Kivlan menolak untuk memberikan keterangan tentang satu kasus dugaan pelanggaran hak asasi manusia saja. Sebab, kata dia, masih banyak kasus yang juga harus diungkap.
Karena itu, Kivlan meminta Komnas HAM untuk segera membentuk pengadilan HAM. Atau, kata dia, lebih luas lagi negara membentuk panel nasional untuk rekonsiliasi kebenaran. "Supaya terbuka jelas semuanya, bukan hanya satu kasus saja," ujar dia.
Kivlan menyatakan akan bersaksi panjang lebar dalam pengadilan atau panel nasional tentang kasus hilangnya 13 aktivis tersebut. Dia mengklaim masih ingat betul detil kronologis dan siapa dalangnya. "Tapi di pengadilan, bukan Komnas HAM."
Sebelumnya, Ketua Komnas HAM Hafidz Abbas mengatakan lembaganya membentuk tim khusus untuk memanggil Kivlan terkait dengan pernyataannya atas keberadaan 13 aktivis yang telah dinyatakan hilang 16 tahun lalu.

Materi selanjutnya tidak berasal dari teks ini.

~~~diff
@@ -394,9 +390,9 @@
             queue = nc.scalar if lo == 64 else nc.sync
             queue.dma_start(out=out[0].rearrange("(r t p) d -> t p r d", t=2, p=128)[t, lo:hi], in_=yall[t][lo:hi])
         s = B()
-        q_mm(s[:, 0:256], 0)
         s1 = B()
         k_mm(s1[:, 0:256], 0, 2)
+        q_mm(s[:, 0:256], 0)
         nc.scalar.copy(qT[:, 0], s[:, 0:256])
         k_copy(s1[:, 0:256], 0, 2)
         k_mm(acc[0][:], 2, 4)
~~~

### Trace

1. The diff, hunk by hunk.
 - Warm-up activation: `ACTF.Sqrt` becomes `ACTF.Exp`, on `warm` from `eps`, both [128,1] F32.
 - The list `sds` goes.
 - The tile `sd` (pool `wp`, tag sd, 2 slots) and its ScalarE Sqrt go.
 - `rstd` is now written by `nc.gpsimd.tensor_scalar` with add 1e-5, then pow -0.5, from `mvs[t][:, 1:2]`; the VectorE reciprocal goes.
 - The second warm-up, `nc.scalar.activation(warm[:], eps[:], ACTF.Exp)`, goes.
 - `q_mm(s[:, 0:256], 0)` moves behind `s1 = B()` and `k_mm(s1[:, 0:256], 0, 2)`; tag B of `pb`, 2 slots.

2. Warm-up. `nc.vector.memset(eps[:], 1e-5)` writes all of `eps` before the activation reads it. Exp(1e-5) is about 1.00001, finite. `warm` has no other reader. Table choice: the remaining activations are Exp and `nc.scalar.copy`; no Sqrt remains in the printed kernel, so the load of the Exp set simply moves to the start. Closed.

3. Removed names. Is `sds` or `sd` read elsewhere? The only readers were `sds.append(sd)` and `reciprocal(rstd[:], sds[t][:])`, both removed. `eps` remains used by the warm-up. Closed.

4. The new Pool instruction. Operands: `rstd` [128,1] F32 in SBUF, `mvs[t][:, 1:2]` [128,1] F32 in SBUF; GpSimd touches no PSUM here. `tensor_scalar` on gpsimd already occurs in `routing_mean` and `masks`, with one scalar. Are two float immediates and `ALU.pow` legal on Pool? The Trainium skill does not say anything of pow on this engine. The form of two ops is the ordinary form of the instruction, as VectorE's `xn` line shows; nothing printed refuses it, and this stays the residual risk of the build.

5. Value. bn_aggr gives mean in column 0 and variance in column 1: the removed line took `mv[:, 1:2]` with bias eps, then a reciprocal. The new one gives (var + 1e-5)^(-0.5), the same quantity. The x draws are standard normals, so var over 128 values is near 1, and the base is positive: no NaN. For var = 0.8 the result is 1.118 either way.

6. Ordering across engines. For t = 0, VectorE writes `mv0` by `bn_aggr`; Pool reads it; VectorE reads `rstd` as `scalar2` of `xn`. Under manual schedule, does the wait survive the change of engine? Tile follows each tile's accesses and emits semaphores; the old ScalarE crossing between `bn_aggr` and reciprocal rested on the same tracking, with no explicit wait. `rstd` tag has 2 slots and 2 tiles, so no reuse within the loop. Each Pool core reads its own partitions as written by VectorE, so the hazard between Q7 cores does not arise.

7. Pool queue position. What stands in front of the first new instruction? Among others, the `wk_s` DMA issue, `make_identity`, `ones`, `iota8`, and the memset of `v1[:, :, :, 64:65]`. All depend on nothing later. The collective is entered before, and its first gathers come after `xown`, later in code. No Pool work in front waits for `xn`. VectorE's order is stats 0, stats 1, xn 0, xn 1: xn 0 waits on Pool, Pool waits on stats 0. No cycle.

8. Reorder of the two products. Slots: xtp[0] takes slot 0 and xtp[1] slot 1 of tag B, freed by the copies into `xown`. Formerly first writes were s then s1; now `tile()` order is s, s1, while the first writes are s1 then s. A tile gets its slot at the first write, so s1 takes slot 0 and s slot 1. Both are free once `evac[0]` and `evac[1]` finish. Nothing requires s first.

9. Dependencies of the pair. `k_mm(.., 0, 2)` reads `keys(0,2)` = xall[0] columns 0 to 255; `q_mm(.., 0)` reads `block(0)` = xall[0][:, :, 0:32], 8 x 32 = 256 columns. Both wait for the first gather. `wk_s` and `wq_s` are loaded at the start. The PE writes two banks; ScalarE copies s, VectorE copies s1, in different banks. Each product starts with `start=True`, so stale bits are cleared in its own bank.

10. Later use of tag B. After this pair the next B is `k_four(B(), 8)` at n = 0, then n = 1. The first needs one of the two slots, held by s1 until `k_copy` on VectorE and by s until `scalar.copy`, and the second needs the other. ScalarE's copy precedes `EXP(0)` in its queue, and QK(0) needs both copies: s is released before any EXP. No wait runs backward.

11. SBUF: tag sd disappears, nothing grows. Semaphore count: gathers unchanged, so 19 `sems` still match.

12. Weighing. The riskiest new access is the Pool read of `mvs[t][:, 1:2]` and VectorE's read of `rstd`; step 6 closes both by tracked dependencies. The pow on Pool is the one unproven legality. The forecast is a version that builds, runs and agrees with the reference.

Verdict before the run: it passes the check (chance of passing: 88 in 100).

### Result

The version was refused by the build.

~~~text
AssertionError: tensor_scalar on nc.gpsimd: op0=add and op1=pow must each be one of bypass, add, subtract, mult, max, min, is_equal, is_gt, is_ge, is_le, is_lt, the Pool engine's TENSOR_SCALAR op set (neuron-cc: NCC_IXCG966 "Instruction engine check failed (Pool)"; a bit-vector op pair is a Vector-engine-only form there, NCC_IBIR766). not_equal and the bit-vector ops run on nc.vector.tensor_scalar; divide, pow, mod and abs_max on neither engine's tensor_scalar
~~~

"Ini adalah satu babak baru dari proses penyelesaian kasus tersebut yang sebenarnya telah ditutup di tahun 2006," ujar Hafidz melalui pesan singkat kepada Tempo. Namun, Hafidz tak bisa memastikan seberapa cepat tim khusus ini akan bergerak menuntaskan kasus penculikan aktivis.